Create a new Watson Studio project
Create the notebook
Set up Even Streams
Run the notebook
Upload data

NOTE: Running with Watson Studio will require an Event Streams service, which is not free.

1. Create a new Watson Studio project

Log into IBM's Watson Studio. Once in, you'll land on the dashboard.
Create a new project by clicking + New project and choosing Data Science:
Enter a name for the project name and click Create.
NOTE: By creating a project in Watson Studio a free tier Object Storage service and Watson Machine Learning service will be created in your IBM Cloud account. Select the Free storage type to avoid fees.
Upon a successful project creation, you are taken to a dashboard view of your project. Take note of the Assets and Settings tabs, we'll be using them to associate our project with any external assets (datasets and notebooks) and any IBM cloud services.

2. Create the notebook

From the new project Overview panel, click + Add to project on the top right and choose the Notebook asset type.
Fill in the following information:
- Select the From URL tab. [1]
- Enter a Name for the notebook and optionally a description. [2]
- Under Notebook URL provide the following url: https://raw.githubusercontent.com/IBM/kafka-streaming-click-analysis/master/notebooks/Clickstream_Analytics_using_Apache_Spark_and_Message_Hub.ipynb [3]
- For Runtime select the Spark Python 3.6 option. [4]
Click the Create button.
TIP: Once successfully imported, the notebook should appear in the Notebooks section of the Assets tab.

3. Set up Event Streams

Before running the notebook, you will need to setup a Event Streams service.

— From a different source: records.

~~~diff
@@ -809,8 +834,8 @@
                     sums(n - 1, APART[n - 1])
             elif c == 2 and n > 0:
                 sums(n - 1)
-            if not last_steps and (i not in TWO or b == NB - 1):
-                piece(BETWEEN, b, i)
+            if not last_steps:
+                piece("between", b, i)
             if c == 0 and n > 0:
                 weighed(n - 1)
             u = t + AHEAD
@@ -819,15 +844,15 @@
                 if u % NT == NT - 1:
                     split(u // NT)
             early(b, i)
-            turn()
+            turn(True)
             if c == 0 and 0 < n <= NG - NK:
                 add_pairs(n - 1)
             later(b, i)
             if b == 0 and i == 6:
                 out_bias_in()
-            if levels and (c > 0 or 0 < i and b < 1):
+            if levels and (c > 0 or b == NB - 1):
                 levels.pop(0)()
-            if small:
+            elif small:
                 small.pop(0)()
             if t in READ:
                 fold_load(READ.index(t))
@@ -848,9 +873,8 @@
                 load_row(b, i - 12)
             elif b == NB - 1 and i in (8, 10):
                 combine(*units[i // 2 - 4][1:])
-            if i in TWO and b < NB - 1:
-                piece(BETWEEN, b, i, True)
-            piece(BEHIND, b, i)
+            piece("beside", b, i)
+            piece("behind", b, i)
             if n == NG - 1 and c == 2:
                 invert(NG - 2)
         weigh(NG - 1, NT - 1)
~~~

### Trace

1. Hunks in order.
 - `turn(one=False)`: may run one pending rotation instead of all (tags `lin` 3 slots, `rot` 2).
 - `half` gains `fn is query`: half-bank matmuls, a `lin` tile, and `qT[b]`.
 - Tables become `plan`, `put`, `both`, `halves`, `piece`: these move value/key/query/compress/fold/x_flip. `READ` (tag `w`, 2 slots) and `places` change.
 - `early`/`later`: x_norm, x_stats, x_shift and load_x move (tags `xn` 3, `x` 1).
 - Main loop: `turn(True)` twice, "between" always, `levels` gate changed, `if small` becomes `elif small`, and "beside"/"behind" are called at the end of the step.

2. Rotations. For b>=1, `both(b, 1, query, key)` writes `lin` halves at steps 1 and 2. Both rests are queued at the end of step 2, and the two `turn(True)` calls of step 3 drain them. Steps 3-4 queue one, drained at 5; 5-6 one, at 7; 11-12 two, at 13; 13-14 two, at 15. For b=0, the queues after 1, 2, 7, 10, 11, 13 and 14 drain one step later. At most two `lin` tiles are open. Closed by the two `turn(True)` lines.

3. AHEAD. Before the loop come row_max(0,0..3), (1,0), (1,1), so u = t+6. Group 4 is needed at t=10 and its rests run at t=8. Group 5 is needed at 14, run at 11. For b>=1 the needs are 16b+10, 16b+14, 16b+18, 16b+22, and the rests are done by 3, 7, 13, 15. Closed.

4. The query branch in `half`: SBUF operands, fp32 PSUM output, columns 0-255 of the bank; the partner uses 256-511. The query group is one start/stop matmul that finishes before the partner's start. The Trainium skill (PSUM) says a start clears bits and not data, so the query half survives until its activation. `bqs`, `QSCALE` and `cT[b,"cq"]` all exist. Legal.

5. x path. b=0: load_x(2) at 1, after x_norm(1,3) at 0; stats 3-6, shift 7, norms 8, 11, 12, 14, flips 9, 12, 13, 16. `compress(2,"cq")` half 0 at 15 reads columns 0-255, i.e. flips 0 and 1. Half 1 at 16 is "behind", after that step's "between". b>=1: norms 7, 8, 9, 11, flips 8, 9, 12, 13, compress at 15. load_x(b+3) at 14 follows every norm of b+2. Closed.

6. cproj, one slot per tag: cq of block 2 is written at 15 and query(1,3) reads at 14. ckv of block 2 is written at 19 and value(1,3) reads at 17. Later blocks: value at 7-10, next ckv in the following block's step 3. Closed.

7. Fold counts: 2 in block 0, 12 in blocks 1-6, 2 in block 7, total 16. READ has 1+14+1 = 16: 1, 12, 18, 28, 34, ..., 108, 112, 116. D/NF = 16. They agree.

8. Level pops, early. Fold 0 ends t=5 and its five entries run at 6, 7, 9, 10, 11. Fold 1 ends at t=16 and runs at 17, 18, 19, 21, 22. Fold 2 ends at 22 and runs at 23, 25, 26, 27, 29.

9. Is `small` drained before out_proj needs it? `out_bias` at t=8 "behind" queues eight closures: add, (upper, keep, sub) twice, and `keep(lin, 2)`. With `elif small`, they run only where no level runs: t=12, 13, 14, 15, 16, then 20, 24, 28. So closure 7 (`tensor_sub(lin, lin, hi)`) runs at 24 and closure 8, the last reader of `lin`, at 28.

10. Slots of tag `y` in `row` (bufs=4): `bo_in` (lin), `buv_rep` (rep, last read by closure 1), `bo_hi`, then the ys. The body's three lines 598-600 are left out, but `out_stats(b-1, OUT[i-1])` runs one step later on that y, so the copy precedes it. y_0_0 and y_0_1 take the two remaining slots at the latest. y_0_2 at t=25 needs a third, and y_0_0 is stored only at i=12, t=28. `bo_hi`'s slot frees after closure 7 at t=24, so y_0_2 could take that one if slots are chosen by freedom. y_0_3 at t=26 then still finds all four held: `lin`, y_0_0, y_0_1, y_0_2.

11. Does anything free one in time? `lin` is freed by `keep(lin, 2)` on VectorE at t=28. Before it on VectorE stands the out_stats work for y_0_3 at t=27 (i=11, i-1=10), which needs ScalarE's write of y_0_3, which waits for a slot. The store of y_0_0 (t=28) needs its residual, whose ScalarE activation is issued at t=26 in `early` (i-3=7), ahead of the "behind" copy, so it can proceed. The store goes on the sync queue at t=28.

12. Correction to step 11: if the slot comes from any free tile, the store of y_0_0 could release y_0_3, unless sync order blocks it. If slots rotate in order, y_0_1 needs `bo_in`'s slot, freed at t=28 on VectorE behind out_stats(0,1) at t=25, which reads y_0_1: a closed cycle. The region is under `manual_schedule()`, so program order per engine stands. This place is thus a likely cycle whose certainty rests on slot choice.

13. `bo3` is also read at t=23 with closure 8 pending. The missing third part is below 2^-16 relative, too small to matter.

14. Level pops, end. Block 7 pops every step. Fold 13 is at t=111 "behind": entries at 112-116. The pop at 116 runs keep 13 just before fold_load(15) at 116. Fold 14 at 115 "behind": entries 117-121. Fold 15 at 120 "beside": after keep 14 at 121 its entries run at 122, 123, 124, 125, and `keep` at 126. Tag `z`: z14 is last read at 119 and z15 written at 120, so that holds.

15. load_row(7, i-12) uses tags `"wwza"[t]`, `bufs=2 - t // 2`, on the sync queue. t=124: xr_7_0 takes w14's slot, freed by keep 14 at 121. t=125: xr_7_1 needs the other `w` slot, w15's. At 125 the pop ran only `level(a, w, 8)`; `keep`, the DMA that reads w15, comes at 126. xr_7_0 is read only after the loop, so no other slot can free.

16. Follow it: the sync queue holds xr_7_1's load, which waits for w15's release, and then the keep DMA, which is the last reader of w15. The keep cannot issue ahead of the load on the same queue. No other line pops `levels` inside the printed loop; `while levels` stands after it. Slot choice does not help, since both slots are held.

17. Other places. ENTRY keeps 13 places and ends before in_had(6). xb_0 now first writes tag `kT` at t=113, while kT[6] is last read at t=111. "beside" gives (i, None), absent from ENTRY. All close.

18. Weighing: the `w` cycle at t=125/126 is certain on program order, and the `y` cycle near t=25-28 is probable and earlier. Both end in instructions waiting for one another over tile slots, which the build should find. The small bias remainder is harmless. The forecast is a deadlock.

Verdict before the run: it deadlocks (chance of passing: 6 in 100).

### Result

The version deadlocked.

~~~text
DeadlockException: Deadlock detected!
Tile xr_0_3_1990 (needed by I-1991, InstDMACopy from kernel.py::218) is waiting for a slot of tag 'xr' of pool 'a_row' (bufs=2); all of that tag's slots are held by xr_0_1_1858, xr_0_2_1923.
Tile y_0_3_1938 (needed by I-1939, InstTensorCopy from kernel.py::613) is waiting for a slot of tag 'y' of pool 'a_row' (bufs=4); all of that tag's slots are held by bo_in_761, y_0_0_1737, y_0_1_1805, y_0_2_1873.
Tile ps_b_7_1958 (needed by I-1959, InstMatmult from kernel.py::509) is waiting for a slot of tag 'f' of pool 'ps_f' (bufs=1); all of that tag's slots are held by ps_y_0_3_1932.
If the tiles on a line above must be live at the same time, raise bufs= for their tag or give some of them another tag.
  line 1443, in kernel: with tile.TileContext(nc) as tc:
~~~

To create a Event Streams service, go to the Data Services -> Services tab on the IBM Watson Studio dashboard. Click Create, then select the Event Streams service. Select the Standard plan then follow the on-screen instructions to create the service. Once created, select the Event Streams service instance to bring up the details panel where you can create a topic. In the create form, name the topic clicks and leave the other fields with their default values.
Next create a connection to this service so that it can be added as an asset to the project. Go to the Data Services -> Connections tab on the Watson Studio dashboard. Click Create New to create a connection. Provide a unique name and then select the just created Event Streams instance as the Service Instance connection.
Next attach the connection as an asset to the project. Go to the Assets tab on your project dashboard. Click on Add to project and select the Data Asset option. Then click on the Connections tab and select your just created connection. Click 'Apply' to add the connection.

4. Run the notebook

Click the (►) Run button to start stepping through the notebook.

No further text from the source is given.